A team of researchers from the University of Copenhagen conducted a study analyses of 2,000-year-old papyri fragments with X-ray microscopy which show that black ink used by Egyptian scribes also contained copper — an element previously not identified in ancient ink.

Scientists from across the world were surprised to find that ancient ink contained copper. The ink was always assumed to be carbon-based. The ink, which was used for writing was considered to be carbon-based at least until the fourth and fifth centuries AD.

The study published in Scientific Reports was conducted by a team of cross-disciplinary researchers. They analyzed several papyri fragments to study the composition of ancient ink. The analyzed papyri fragments were written over a period of 300 years and from different geographical regions. This did not change the results of the study.

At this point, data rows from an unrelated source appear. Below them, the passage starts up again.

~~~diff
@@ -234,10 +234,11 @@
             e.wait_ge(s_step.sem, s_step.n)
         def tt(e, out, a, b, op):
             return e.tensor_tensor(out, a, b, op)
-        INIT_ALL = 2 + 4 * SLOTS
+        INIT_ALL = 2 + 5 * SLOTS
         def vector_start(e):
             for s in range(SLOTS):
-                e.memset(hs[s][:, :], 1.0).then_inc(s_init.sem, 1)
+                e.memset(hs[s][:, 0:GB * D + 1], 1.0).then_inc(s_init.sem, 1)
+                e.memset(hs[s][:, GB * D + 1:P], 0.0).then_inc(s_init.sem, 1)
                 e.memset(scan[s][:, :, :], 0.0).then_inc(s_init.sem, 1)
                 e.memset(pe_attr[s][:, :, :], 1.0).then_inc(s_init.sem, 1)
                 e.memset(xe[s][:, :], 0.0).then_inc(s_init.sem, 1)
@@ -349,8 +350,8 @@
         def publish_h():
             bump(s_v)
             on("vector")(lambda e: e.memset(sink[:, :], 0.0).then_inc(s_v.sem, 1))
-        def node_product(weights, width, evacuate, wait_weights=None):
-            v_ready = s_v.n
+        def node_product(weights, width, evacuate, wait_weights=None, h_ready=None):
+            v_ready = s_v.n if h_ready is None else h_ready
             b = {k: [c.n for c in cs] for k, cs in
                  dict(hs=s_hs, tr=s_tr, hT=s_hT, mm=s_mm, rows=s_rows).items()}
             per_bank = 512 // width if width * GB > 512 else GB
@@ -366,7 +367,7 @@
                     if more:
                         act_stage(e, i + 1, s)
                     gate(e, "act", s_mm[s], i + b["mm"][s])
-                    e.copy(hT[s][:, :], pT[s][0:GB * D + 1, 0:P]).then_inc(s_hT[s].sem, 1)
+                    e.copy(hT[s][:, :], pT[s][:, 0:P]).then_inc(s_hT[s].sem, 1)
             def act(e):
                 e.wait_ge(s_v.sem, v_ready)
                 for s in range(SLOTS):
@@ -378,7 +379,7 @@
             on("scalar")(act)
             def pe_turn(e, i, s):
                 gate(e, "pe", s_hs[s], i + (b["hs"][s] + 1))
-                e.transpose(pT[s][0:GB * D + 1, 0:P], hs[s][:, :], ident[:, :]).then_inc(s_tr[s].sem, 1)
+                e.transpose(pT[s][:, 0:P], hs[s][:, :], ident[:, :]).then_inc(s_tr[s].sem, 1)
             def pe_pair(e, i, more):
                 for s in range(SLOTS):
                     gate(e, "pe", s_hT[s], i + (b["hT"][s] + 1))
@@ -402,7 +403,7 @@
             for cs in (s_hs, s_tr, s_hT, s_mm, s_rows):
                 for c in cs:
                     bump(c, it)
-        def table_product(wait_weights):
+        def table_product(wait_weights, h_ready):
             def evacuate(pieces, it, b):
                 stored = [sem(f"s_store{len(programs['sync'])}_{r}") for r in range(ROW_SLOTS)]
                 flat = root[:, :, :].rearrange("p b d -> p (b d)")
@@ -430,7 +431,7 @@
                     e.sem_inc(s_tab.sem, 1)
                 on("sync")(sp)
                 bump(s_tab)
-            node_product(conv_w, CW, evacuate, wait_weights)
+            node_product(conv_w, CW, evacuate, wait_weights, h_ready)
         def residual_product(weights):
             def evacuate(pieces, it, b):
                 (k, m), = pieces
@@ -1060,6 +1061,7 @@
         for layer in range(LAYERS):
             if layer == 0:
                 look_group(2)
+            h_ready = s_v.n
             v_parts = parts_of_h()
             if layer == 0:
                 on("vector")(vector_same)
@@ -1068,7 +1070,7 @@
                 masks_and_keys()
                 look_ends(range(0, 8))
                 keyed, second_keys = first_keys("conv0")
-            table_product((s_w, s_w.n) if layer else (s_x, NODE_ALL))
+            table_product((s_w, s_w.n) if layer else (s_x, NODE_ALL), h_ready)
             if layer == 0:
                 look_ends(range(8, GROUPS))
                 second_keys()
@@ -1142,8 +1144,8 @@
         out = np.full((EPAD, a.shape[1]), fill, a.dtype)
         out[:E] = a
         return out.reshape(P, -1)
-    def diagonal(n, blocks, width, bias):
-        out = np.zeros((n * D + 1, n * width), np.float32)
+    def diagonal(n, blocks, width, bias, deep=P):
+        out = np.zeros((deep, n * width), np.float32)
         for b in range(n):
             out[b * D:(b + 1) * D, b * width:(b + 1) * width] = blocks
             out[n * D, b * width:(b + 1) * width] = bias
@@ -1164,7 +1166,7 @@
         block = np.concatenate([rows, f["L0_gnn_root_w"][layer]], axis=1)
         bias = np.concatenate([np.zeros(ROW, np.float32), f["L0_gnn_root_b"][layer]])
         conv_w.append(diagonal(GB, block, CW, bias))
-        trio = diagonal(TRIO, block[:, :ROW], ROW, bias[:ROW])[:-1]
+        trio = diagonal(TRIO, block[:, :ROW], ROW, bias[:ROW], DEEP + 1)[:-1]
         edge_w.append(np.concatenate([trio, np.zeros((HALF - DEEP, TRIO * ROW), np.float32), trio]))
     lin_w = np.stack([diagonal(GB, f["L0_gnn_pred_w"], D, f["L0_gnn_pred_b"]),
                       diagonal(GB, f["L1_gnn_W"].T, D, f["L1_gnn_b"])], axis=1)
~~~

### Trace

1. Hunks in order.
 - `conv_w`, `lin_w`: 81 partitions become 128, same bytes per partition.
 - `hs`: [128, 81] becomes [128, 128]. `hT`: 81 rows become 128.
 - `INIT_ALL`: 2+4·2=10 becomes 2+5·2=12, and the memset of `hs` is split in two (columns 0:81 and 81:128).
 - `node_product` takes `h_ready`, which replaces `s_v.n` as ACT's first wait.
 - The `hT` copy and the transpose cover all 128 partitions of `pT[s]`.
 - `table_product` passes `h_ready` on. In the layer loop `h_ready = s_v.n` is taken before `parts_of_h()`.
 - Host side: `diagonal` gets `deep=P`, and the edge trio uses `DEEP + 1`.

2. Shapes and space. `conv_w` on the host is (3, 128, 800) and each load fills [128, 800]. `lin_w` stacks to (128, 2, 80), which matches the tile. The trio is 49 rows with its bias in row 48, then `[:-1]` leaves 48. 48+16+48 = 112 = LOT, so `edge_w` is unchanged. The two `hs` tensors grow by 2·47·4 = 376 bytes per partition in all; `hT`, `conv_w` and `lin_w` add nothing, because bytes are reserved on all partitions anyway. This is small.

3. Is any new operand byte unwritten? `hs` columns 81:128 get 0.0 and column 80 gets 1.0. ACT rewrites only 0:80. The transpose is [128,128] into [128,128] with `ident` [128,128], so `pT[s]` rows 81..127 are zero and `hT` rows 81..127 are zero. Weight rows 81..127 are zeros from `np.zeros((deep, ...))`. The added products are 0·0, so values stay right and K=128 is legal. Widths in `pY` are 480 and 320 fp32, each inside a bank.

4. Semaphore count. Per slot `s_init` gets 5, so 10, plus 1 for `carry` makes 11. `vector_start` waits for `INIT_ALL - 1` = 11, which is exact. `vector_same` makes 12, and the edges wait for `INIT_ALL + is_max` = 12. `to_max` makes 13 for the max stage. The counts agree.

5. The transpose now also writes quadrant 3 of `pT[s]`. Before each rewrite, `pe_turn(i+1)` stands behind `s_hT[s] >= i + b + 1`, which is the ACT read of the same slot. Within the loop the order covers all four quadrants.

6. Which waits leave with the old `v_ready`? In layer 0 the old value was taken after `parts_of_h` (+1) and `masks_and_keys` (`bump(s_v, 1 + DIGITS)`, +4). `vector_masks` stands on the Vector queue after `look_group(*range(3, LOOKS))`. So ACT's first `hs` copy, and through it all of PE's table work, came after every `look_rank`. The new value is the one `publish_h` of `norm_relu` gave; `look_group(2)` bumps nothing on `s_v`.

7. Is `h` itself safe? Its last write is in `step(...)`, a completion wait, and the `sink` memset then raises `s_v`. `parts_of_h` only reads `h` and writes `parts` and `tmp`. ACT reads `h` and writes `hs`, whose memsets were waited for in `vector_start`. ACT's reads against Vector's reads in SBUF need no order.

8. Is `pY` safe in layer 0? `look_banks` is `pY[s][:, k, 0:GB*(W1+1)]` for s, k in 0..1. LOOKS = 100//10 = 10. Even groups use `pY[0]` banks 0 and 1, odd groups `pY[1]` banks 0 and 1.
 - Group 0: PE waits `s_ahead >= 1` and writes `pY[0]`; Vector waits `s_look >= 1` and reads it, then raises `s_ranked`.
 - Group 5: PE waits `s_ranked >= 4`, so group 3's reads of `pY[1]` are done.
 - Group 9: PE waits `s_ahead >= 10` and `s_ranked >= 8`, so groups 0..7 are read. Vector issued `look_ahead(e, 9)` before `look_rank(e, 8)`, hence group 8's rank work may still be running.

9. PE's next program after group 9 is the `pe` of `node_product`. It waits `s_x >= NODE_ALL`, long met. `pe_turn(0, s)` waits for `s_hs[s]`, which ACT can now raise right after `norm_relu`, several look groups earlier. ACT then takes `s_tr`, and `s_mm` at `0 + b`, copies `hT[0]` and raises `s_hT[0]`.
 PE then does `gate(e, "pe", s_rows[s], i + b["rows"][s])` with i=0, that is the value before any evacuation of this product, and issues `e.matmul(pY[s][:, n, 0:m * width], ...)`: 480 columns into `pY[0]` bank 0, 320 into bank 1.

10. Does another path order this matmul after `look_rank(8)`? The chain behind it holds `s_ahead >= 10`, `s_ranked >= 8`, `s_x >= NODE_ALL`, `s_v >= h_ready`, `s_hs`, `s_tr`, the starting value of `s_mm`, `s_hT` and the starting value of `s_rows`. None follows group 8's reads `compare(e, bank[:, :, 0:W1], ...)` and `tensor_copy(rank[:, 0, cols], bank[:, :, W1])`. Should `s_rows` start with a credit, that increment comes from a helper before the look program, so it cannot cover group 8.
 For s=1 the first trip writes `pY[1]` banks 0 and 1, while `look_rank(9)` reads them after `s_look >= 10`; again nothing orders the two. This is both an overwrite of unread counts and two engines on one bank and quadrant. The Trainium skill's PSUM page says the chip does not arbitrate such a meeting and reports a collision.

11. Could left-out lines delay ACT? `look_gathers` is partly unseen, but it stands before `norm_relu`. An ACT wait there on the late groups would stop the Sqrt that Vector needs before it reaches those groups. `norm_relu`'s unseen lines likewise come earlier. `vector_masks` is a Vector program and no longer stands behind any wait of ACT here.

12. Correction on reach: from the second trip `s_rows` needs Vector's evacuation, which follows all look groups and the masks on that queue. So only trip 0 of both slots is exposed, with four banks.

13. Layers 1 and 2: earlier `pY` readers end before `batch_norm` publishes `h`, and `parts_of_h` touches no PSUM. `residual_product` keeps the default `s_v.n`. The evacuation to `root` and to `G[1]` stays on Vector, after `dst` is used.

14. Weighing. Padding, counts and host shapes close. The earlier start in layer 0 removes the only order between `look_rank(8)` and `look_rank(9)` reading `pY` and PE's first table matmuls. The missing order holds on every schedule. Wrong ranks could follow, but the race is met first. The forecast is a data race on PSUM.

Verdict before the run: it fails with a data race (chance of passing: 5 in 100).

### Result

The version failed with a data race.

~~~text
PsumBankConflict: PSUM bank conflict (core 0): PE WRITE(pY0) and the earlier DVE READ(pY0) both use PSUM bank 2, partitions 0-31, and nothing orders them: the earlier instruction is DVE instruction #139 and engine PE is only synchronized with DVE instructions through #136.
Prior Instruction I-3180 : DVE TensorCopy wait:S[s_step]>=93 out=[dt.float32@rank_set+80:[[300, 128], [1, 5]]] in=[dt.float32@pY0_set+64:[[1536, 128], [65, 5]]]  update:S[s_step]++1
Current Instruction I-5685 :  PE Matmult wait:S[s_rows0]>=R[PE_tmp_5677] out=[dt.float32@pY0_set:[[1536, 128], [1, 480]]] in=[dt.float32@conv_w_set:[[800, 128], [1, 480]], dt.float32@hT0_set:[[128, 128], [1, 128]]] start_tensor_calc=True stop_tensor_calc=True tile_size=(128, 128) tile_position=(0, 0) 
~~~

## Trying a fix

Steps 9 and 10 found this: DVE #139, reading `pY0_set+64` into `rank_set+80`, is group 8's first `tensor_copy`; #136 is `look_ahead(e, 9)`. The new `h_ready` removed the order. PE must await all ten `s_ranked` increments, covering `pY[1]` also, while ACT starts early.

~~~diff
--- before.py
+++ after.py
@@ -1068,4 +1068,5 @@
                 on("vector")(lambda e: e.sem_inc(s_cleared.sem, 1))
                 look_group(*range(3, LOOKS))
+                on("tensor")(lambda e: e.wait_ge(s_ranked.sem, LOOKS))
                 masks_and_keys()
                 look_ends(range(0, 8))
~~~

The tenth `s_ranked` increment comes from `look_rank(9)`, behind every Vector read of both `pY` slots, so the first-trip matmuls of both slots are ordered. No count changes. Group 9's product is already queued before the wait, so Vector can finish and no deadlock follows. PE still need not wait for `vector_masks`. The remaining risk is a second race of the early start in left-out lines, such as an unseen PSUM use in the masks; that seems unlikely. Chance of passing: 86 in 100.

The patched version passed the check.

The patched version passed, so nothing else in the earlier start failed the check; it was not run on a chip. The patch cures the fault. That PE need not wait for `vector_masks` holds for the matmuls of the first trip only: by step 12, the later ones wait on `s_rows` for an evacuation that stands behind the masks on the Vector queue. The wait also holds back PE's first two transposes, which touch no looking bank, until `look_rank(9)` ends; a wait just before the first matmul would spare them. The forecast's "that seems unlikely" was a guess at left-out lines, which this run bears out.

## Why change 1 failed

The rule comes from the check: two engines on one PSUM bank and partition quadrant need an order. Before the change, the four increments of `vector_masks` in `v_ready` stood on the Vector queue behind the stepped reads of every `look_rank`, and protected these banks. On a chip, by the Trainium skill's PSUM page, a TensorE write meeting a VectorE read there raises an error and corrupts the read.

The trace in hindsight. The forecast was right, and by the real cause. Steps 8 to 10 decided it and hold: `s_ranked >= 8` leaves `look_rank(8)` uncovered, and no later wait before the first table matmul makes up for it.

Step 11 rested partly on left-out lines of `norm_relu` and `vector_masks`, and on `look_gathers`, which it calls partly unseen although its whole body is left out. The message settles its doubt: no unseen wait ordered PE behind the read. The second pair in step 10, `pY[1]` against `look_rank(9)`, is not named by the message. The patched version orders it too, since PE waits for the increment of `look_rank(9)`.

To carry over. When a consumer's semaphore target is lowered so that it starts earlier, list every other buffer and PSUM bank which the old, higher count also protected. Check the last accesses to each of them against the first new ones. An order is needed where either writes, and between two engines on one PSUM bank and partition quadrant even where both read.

"The composition of the copper-containing carbon inks showed no significant differences that could be related to time periods or geographical locations, which suggests that the ancient Egyptians used the same technology for ink production throughout Egypt from roughly 200 BC to 100 AD," says Egyptologist and first author of the study Thomas Christiansen from the University of Copenhagen in a news release on their website.

Advanced synchrotron radiation based X-ray microscopy equipment at the European Synchrotron Radiation Facility in Grenoble was utilized to study the 300-odd fragments that they had amassed. The study was conducted as a part of the cross-disciplinary CoNext project and the particles found in the inks indicate that they were by-products of the extraction of copper from sulphurous ores.

According to the press release, they studied papyri fragments which were all a part of a larger manuscript set belonging to the Papyrus Carlsberg Collection at the University of Copenhagen. The papers originated from two sources, the private papers of an Egyptian soldier named Horus, who was a soldier at a military camp in Pathyris, and from the Tebtunis temple library, which is the only surviving large-scale institutional library from ancient Egypt.

"None of the four inks studied here was completely identical, and there can even be variations within a single papyrus fragment, suggesting that the composition of ink produced at the same location could vary a great deal. This makes it impossible to produce maps of ink signatures that otherwise could have been used to date and place papyri fragments of uncertain provenance," said Thomas Christiansen.

"However, as many papyri have been handed down to us as fragments, the observation that ink used on individual manuscripts can differ from other manuscripts from the same source is good news insofar as it might facilitate the identification of fragments belonging to specific manuscripts or sections thereof," he added.

The team hopes that their results will help conserving the manuscripts. Knowing the composition of these artifacts could help scientists figure out a better way to preserve these links to our past. They are important flag posts of human development and ancient messages are evidence of growth of our species through time. The team also hopes that further study of historical manuscripts helps people understand human progress better.